┌─ DATASET EXCERPTS

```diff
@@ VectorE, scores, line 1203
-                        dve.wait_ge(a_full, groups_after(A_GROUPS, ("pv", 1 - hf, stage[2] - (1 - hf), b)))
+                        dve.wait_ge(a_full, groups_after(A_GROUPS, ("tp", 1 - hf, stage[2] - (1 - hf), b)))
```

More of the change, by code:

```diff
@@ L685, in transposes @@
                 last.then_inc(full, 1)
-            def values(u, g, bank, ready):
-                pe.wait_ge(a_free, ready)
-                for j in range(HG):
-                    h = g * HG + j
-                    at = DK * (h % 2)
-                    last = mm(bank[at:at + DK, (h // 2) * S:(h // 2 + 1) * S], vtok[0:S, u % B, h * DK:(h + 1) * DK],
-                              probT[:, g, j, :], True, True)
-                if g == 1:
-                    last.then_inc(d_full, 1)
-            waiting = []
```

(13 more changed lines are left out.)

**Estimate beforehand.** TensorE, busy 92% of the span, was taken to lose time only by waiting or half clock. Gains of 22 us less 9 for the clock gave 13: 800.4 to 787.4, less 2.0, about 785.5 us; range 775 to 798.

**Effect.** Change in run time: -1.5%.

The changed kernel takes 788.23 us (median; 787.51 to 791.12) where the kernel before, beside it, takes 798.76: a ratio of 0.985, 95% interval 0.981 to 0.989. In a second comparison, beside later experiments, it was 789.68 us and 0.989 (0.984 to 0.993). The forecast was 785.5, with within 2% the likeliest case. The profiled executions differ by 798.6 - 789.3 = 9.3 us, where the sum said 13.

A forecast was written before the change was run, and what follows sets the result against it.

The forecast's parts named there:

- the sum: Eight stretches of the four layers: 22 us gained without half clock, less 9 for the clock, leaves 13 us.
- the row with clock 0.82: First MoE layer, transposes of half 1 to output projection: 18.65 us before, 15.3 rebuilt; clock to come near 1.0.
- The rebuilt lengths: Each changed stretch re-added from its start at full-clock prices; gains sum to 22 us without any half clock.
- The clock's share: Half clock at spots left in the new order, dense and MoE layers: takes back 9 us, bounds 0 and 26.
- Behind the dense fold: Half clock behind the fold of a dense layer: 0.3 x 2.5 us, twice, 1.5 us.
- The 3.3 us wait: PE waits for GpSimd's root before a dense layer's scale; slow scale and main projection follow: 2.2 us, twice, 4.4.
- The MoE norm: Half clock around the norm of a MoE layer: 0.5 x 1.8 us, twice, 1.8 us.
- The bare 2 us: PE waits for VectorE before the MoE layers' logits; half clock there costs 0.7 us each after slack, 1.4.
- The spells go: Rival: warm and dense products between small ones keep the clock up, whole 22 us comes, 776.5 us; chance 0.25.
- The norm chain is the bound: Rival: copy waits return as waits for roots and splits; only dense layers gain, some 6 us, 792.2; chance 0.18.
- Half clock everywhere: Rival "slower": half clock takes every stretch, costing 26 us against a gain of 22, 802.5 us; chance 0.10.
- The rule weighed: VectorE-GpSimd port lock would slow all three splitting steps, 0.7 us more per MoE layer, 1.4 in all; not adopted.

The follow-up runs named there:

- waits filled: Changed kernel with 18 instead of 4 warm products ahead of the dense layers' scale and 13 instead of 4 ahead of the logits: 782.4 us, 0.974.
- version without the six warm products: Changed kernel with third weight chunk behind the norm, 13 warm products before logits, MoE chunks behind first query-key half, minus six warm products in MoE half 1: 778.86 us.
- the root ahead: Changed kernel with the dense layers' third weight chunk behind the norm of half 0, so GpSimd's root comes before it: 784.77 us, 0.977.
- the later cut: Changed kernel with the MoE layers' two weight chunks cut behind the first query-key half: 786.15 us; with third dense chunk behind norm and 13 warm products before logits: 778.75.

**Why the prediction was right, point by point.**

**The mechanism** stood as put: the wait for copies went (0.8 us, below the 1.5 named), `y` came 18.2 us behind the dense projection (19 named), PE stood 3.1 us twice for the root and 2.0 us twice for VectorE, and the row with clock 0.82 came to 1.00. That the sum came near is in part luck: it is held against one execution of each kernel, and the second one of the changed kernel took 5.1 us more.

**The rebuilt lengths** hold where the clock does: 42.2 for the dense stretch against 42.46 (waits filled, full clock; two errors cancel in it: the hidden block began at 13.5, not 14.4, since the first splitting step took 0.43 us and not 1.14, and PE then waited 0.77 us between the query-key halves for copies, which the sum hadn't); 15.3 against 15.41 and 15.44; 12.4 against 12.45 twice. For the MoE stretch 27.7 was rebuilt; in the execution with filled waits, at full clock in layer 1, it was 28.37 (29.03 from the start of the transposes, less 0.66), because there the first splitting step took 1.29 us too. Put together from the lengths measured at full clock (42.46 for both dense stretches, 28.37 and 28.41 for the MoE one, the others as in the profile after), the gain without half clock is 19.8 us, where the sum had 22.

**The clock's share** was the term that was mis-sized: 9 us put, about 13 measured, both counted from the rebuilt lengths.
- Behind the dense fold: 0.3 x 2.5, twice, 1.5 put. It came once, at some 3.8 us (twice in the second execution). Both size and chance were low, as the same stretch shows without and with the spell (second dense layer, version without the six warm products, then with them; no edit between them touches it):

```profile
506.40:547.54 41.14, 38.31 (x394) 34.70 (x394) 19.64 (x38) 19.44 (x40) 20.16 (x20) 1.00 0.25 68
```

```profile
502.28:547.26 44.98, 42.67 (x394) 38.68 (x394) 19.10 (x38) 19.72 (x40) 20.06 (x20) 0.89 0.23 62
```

└─

▶ WORK REQUEST
Could you return every record above exactly as written?

▶ ANSWER BELOW
```diff
@@ VectorE, scores, line 1203
-                        dve.wait_ge(a_full, groups_after(A_GROUPS, ("pv", 1 - hf, stage[2] - (1 - hf), b)))
+                        dve.wait_ge(a_full, groups_after(A_GROUPS, ("tp", 1 - hf, stage[2] - (1 - hf), b)))
```

More of the change, by code:

```diff
@@ L685, in transposes @@
                 last.then_inc(full, 1)
-            def values(u, g, bank, ready):
-                pe.wait_ge(a_free, ready)
-                for j in range(HG):
-                    h = g * HG + j
-                    at = DK * (h % 2)
-                    last = mm(bank[at:at + DK, (h // 2) * S:(h // 2 + 1) * S], vtok[0:S, u % B, h * DK:(h + 1) * DK],
-                              probT[:, g, j, :], True, True)
-                if g == 1:
-                    last.then_inc(d_full, 1)
-            waiting = []
```

(13 more changed lines are left out.)

**Estimate beforehand.** TensorE, busy 92% of the span, was taken to lose time only by waiting or half clock. Gains of 22 us less 9 for the clock gave 13: 800.4 to 787.4, less 2.0, about 785.5 us; range 775 to 798.

**Effect.** Change in run time: -1.5%.

The changed kernel takes 788.23 us (median; 787.51 to 791.12) where the kernel before, beside it, takes 798.76: a ratio of 0.985, 95% interval 0.981 to 0.989. In a second comparison, beside later experiments, it was 789.68 us and 0.989 (0.984 to 0.993). The forecast was 785.5, with within 2% the likeliest case. The profiled executions differ by 798.6 - 789.3 = 9.3 us, where the sum said 13.

A forecast was written before the change was run, and what follows sets the result against it.

The forecast's parts named there:

- the sum: Eight stretches of the four layers: 22 us gained without half clock, less 9 for the clock, leaves 13 us.
- the row with clock 0.82: First MoE layer, transposes of half 1 to output projection: 18.65 us before, 15.3 rebuilt; clock to come near 1.0.
- The rebuilt lengths: Each changed stretch re-added from its start at full-clock prices; gains sum to 22 us without any half clock.
- The clock's share: Half clock at spots left in the new order, dense and MoE layers: takes back 9 us, bounds 0 and 26.
- Behind the dense fold: Half clock behind the fold of a dense layer: 0.3 x 2.5 us, twice, 1.5 us.
- The 3.3 us wait: PE waits for GpSimd's root before a dense layer's scale; slow scale and main projection follow: 2.2 us, twice, 4.4.
- The MoE norm: Half clock around the norm of a MoE layer: 0.5 x 1.8 us, twice, 1.8 us.
- The bare 2 us: PE waits for VectorE before the MoE layers' logits; half clock there costs 0.7 us each after slack, 1.4.
- The spells go: Rival: warm and dense products between small ones keep the clock up, whole 22 us comes, 776.5 us; chance 0.25.
- The norm chain is the bound: Rival: copy waits return as waits for roots and splits; only dense layers gain, some 6 us, 792.2; chance 0.18.
- Half clock everywhere: Rival "slower": half clock takes every stretch, costing 26 us against a gain of 22, 802.5 us; chance 0.10.
- The rule weighed: VectorE-GpSimd port lock would slow all three splitting steps, 0.7 us more per MoE layer, 1.4 in all; not adopted.

The follow-up runs named there:

- waits filled: Changed kernel with 18 instead of 4 warm products ahead of the dense layers' scale and 13 instead of 4 ahead of the logits: 782.4 us, 0.974.
- version without the six warm products: Changed kernel with third weight chunk behind the norm, 13 warm products before logits, MoE chunks behind first query-key half, minus six warm products in MoE half 1: 778.86 us.
- the root ahead: Changed kernel with the dense layers' third weight chunk behind the norm of half 0, so GpSimd's root comes before it: 784.77 us, 0.977.
- the later cut: Changed kernel with the MoE layers' two weight chunks cut behind the first query-key half: 786.15 us; with third dense chunk behind norm and 13 warm products before logits: 778.75.

**Why the prediction was right, point by point.**

**The mechanism** stood as put: the wait for copies went (0.8 us, below the 1.5 named), `y` came 18.2 us behind the dense projection (19 named), PE stood 3.1 us twice for the root and 2.0 us twice for VectorE, and the row with clock 0.82 came to 1.00. That the sum came near is in part luck: it is held against one execution of each kernel, and the second one of the changed kernel took 5.1 us more.

**The rebuilt lengths** hold where the clock does: 42.2 for the dense stretch against 42.46 (waits filled, full clock; two errors cancel in it: the hidden block began at 13.5, not 14.4, since the first splitting step took 0.43 us and not 1.14, and PE then waited 0.77 us between the query-key halves for copies, which the sum hadn't); 15.3 against 15.41 and 15.44; 12.4 against 12.45 twice. For the MoE stretch 27.7 was rebuilt; in the execution with filled waits, at full clock in layer 1, it was 28.37 (29.03 from the start of the transposes, less 0.66), because there the first splitting step took 1.29 us too. Put together from the lengths measured at full clock (42.46 for both dense stretches, 28.37 and 28.41 for the MoE one, the others as in the profile after), the gain without half clock is 19.8 us, where the sum had 22.

**The clock's share** was the term that was mis-sized: 9 us put, about 13 measured, both counted from the rebuilt lengths.
- Behind the dense fold: 0.3 x 2.5, twice, 1.5 put. It came once, at some 3.8 us (twice in the second execution). Both size and chance were low, as the same stretch shows without and with the spell (second dense layer, version without the six warm products, then with them; no edit between them touches it):

```profile
506.40:547.54 41.14, 38.31 (x394) 34.70 (x394) 19.64 (x38) 19.44 (x40) 20.16 (x20) 1.00 0.25 68
```

```profile
502.28:547.26 44.98, 42.67 (x394) 38.68 (x394) 19.10 (x38) 19.72 (x40) 20.06 (x20) 0.89 0.23 62
```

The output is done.